L'homme âgé leva la tête et les regarda avec gentillesse tandis qu'il faisait écho à leurs paroles.
« Paisiblement, » répondit-il immédiatement, « je suis venu offrir un sacrifice au Seigneur. »
Un grand soupir de soulagement s'élevèrent parmi le peuple. La visite était un signe de la faveur de Dieu et non de son mécontentement.
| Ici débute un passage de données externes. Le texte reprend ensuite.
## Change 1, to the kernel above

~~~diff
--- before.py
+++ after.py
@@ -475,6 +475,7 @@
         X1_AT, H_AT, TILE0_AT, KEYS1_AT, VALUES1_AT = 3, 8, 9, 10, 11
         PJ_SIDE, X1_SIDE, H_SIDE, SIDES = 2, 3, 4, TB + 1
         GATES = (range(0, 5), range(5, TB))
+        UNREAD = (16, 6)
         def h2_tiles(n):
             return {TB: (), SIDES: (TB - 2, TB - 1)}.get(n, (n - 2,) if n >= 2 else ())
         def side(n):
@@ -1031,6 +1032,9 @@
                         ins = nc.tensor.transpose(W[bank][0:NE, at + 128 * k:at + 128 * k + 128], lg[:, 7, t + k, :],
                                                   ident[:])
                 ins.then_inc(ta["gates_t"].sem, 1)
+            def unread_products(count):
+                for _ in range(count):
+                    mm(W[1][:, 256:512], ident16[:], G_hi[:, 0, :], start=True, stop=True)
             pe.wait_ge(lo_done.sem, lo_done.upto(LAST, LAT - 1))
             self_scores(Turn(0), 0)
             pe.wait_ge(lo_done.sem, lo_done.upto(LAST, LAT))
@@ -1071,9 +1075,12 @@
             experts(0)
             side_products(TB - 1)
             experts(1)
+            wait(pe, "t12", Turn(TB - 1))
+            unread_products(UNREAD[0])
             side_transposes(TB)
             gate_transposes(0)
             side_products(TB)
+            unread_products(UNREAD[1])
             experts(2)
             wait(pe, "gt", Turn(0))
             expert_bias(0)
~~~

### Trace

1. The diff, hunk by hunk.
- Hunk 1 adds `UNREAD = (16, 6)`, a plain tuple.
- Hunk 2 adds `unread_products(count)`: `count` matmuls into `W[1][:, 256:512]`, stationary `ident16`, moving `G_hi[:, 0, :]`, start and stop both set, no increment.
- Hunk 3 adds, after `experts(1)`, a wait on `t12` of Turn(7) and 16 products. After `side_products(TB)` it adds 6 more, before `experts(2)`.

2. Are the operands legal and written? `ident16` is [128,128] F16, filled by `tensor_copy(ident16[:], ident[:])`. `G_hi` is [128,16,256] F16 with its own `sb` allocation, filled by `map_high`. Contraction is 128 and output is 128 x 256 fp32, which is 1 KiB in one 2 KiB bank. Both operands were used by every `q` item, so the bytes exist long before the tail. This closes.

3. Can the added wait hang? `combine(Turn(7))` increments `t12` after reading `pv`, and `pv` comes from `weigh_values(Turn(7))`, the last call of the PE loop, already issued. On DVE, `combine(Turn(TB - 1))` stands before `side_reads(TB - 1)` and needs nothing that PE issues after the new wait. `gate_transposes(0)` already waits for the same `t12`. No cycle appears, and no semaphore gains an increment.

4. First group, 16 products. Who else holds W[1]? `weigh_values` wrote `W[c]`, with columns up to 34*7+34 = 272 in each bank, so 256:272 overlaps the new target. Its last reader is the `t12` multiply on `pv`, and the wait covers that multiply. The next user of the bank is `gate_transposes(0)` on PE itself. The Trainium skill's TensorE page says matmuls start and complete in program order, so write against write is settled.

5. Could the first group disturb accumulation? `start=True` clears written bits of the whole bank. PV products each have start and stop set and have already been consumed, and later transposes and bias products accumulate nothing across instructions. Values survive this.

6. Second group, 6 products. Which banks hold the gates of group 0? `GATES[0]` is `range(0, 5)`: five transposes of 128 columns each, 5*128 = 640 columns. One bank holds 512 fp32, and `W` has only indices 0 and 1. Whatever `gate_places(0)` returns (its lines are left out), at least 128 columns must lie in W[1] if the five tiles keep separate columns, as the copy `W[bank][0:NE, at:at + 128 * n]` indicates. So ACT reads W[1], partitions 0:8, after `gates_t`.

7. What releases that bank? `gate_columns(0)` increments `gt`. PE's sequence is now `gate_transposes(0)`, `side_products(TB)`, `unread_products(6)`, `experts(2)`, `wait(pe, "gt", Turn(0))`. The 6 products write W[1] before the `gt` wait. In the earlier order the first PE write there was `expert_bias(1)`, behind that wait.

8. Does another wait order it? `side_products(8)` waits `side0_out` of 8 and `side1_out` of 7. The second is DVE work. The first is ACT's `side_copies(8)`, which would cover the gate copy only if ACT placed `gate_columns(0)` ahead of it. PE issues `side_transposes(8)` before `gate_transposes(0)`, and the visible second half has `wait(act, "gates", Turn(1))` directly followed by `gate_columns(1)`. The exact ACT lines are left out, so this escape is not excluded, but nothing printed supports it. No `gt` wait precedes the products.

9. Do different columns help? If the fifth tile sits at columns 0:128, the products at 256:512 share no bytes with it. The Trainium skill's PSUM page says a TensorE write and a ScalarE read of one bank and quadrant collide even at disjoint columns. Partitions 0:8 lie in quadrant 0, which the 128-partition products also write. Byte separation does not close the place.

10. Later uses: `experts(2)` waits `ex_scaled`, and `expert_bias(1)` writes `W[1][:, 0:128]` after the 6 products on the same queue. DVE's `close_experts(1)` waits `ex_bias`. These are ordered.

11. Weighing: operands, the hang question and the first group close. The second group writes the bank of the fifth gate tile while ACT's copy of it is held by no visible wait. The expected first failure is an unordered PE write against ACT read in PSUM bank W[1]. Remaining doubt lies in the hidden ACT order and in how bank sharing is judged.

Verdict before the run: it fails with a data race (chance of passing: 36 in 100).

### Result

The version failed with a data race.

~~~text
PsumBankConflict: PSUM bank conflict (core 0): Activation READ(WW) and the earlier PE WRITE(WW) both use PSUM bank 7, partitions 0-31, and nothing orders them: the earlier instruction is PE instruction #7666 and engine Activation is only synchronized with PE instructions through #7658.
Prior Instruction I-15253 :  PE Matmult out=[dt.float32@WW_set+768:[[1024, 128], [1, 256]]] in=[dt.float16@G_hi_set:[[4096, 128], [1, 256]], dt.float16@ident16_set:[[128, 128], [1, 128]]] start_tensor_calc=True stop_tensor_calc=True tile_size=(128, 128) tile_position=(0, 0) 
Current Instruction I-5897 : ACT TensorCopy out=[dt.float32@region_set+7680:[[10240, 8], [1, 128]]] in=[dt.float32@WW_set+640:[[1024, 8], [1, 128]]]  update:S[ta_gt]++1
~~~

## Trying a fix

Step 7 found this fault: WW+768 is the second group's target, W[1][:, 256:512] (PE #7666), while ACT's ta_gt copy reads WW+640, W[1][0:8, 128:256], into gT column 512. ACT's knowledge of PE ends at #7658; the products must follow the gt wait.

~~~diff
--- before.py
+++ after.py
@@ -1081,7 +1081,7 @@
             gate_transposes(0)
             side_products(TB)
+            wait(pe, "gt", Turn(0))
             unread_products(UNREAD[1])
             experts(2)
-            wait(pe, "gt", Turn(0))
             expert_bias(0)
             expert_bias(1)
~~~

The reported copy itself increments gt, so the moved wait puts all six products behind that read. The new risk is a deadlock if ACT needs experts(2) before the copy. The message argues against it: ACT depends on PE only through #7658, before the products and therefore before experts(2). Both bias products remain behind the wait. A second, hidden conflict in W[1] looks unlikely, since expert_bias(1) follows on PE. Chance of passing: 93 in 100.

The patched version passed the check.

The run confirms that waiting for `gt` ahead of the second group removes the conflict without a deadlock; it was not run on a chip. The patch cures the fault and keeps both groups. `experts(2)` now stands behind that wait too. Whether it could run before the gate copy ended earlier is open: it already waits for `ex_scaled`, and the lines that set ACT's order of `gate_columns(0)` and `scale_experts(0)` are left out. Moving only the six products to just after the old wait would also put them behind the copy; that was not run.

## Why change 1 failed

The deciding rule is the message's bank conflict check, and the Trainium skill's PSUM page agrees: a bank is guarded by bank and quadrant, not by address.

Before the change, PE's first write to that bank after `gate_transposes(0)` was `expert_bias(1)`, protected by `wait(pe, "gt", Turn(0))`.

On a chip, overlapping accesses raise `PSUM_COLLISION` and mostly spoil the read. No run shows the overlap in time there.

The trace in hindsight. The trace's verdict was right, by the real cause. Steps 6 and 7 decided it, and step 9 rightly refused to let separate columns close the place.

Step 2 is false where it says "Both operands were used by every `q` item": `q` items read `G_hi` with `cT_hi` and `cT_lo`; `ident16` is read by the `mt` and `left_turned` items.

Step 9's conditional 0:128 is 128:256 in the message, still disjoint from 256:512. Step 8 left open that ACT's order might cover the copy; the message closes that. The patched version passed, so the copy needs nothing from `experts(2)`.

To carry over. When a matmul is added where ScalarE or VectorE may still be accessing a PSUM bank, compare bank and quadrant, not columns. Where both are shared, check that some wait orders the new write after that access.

C'était vrai, en effet, que Samuel était venu offrir un sacrifice, mais il était venu aussi pour une mission secrète dont personne ne savait, sauf lui. Dieu lui avait ordonné de prendre sa corne d'huile et d'oindre l'un des fils de Jessé pour qu'il devienne roi de son peuple au lieu de Saul, le roi présent, qui l'avait déplu. Mais cela devait se faire en secret. Saul ne devait rien savoir à ce sujet, ou sa vengeance serait rapide.
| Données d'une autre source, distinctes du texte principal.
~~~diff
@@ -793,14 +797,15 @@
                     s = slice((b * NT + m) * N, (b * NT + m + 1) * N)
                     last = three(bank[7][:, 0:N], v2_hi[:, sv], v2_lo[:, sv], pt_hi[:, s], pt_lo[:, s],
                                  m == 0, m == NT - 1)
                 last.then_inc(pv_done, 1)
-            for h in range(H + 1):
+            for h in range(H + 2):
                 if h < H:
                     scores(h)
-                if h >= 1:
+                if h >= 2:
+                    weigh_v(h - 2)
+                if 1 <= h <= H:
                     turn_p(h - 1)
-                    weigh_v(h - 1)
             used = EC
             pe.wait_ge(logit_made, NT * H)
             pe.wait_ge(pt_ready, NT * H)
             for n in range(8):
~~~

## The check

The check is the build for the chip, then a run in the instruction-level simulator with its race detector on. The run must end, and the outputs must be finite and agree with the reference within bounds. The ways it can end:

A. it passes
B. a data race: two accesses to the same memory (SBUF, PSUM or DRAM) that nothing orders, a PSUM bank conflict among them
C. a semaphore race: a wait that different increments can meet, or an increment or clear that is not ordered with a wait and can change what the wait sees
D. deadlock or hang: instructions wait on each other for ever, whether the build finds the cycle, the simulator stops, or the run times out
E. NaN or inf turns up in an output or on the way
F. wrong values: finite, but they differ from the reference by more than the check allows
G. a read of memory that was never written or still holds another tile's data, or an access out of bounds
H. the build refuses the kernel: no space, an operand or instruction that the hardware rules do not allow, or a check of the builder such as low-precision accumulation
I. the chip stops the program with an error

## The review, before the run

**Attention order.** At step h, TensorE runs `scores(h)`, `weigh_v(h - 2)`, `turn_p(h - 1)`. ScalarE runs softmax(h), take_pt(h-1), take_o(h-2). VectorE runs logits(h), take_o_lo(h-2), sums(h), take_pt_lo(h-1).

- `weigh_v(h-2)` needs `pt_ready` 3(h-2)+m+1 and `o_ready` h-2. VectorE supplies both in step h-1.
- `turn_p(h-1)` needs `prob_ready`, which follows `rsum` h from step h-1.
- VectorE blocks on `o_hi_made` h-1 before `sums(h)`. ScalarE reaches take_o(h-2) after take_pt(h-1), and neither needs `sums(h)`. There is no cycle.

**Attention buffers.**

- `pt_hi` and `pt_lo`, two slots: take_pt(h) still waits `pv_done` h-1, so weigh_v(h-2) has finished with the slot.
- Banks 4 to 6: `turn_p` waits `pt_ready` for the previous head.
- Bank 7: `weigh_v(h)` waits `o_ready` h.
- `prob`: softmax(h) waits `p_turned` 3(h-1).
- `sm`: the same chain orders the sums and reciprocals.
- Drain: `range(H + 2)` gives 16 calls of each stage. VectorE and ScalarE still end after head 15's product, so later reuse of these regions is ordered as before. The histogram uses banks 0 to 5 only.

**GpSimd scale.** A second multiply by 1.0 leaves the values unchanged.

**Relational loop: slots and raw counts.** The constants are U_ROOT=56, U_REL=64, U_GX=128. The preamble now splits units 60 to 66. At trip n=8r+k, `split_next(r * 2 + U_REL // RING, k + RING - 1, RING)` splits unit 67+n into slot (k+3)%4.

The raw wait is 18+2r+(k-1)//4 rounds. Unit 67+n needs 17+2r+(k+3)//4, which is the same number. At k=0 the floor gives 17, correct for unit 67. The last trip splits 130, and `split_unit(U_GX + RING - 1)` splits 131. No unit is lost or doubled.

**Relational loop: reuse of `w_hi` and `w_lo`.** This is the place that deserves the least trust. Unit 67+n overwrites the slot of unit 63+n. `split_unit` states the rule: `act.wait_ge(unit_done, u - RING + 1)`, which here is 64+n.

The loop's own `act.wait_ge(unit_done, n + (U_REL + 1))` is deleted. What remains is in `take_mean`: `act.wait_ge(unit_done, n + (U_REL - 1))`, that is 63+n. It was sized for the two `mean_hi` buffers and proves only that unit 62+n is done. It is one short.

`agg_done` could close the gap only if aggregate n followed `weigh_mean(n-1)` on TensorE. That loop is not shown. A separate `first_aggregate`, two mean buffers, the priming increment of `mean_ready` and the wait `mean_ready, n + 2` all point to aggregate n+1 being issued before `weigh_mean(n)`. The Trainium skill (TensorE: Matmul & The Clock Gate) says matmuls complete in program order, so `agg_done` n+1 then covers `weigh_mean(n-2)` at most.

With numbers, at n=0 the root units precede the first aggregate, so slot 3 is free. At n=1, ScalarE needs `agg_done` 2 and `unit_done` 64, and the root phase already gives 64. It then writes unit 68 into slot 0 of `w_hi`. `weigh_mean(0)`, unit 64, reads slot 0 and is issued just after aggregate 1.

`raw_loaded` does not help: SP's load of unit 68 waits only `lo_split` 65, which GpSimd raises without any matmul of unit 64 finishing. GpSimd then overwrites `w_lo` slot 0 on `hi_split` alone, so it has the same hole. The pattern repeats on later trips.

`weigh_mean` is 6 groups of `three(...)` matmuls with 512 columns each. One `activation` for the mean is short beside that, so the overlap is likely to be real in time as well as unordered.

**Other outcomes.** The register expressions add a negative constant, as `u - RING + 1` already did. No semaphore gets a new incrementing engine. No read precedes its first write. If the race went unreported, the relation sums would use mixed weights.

C'est dans la maison de Jessé que le festin du sacrifice fut préparé, et Samuel ordonna que tous les fils de la maison passent devant lui lorsqu'ils allaient assister au sacrifice.
Le premier à venir fut Éliab, le fils aîné de Jessé, et quand Samuel le vit, il fut certain que c'était l'homme qui devait être oint roi. C'était un jeune homme splendide, grand, fort et beau, ressemblant presque à Saul lui-même.
« C'est bien lui, » murmura Samuel pour lui-même. Mais la réponse de Dieu vint rapidement. Non, ce n'était pas l'homme. Samuel ne vit que les signes extérieurs de force et de beauté, mais Dieu vit plus profondément dans le cœur.
Ainsi, le fils aîné passa, et un par un les six frères suivirent, tous les fils dont un père pouvait être fier. Mais Dieu n'envoya aucun signe pour montrer que l'un d'eux était le roi choisi.
[Illustration : « C'est bien lui, » murmura Samuel pour lui-même.]
Samuel fut déconcerté. Que pouvait-il signifier ? Puis il se retourna vers Jessé.
« Est-ce là tous tes enfants ? » demanda-t-il.
Surpris par la question, Jessé se souvint soudainement du jeune garçon, son plus jeune fils, qui était dans les champs à s'occuper des brebis. Était-il possible que Samuel ait quelque chose à faire avec lui ?
« Envoie-le et fais-le venir, » ordonna-t-il.
Saul, Roi d'Israël, était le seul à pouvoir le faire.